● **Requirement**: Within the data below, how many lines contain "right"? Reply with the number only.
Start of Block
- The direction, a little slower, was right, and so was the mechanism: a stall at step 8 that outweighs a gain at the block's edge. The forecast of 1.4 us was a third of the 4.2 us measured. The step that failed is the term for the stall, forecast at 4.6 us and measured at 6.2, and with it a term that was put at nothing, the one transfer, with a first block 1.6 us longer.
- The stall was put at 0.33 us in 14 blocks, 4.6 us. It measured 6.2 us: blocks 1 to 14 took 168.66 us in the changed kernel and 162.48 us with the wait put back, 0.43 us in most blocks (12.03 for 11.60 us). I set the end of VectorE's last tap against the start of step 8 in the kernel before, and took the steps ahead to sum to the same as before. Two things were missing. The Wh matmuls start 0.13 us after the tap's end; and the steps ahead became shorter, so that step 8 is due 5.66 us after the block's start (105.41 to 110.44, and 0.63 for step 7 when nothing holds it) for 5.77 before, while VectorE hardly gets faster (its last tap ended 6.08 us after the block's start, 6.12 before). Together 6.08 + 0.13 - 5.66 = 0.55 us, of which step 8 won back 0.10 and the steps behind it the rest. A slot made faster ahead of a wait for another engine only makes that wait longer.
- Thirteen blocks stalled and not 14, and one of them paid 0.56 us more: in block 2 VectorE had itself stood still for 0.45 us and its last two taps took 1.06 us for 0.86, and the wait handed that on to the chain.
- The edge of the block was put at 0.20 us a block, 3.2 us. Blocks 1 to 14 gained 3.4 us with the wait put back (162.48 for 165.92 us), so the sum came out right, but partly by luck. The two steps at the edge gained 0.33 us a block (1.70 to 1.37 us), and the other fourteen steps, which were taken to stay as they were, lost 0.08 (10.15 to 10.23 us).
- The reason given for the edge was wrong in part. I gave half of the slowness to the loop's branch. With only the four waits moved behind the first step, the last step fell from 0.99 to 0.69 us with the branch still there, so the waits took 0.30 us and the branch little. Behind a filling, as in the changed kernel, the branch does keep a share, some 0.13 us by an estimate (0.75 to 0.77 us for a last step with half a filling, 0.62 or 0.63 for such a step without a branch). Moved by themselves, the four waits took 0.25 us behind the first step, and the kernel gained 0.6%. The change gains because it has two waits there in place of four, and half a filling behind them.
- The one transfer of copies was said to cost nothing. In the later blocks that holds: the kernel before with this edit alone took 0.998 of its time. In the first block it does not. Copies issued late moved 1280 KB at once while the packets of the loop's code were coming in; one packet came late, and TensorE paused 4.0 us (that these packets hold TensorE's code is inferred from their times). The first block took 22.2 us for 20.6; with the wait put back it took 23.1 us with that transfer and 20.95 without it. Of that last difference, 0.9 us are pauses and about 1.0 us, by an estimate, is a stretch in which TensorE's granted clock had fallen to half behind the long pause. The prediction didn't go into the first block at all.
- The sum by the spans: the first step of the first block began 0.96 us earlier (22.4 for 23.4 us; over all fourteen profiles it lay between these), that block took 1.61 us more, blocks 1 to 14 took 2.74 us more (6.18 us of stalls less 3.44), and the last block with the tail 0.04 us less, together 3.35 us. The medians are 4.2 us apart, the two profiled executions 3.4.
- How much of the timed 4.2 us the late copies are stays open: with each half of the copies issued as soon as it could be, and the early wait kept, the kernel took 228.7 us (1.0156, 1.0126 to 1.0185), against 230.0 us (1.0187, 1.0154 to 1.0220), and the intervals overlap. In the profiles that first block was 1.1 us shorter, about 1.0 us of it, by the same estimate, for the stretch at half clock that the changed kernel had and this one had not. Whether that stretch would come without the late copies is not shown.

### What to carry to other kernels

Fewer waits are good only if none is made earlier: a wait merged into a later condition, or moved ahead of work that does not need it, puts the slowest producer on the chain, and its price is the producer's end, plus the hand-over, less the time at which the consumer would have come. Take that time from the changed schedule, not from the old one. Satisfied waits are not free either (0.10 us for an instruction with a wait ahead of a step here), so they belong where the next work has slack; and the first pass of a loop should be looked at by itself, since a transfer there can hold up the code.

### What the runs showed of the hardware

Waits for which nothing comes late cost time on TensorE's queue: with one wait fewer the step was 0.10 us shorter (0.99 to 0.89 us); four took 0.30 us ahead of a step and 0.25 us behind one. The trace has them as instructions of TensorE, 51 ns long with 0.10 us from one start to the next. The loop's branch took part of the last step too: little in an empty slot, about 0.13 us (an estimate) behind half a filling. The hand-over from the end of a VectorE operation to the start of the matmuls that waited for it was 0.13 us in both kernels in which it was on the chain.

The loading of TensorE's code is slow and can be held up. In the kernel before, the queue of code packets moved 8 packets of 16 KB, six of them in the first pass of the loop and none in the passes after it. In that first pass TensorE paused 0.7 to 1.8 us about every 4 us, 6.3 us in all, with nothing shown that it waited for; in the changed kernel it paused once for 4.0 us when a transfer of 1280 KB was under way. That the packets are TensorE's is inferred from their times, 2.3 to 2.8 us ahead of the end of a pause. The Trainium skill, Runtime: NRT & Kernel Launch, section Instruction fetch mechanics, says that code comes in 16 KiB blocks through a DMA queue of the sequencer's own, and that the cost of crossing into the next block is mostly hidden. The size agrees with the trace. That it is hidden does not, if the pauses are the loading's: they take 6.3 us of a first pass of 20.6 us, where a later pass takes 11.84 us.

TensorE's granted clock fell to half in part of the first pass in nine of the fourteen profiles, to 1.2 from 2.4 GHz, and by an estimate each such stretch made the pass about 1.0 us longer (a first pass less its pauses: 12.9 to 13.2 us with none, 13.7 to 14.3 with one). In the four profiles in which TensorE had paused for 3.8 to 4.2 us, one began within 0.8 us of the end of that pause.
End of Block
● **Exercise response**: 2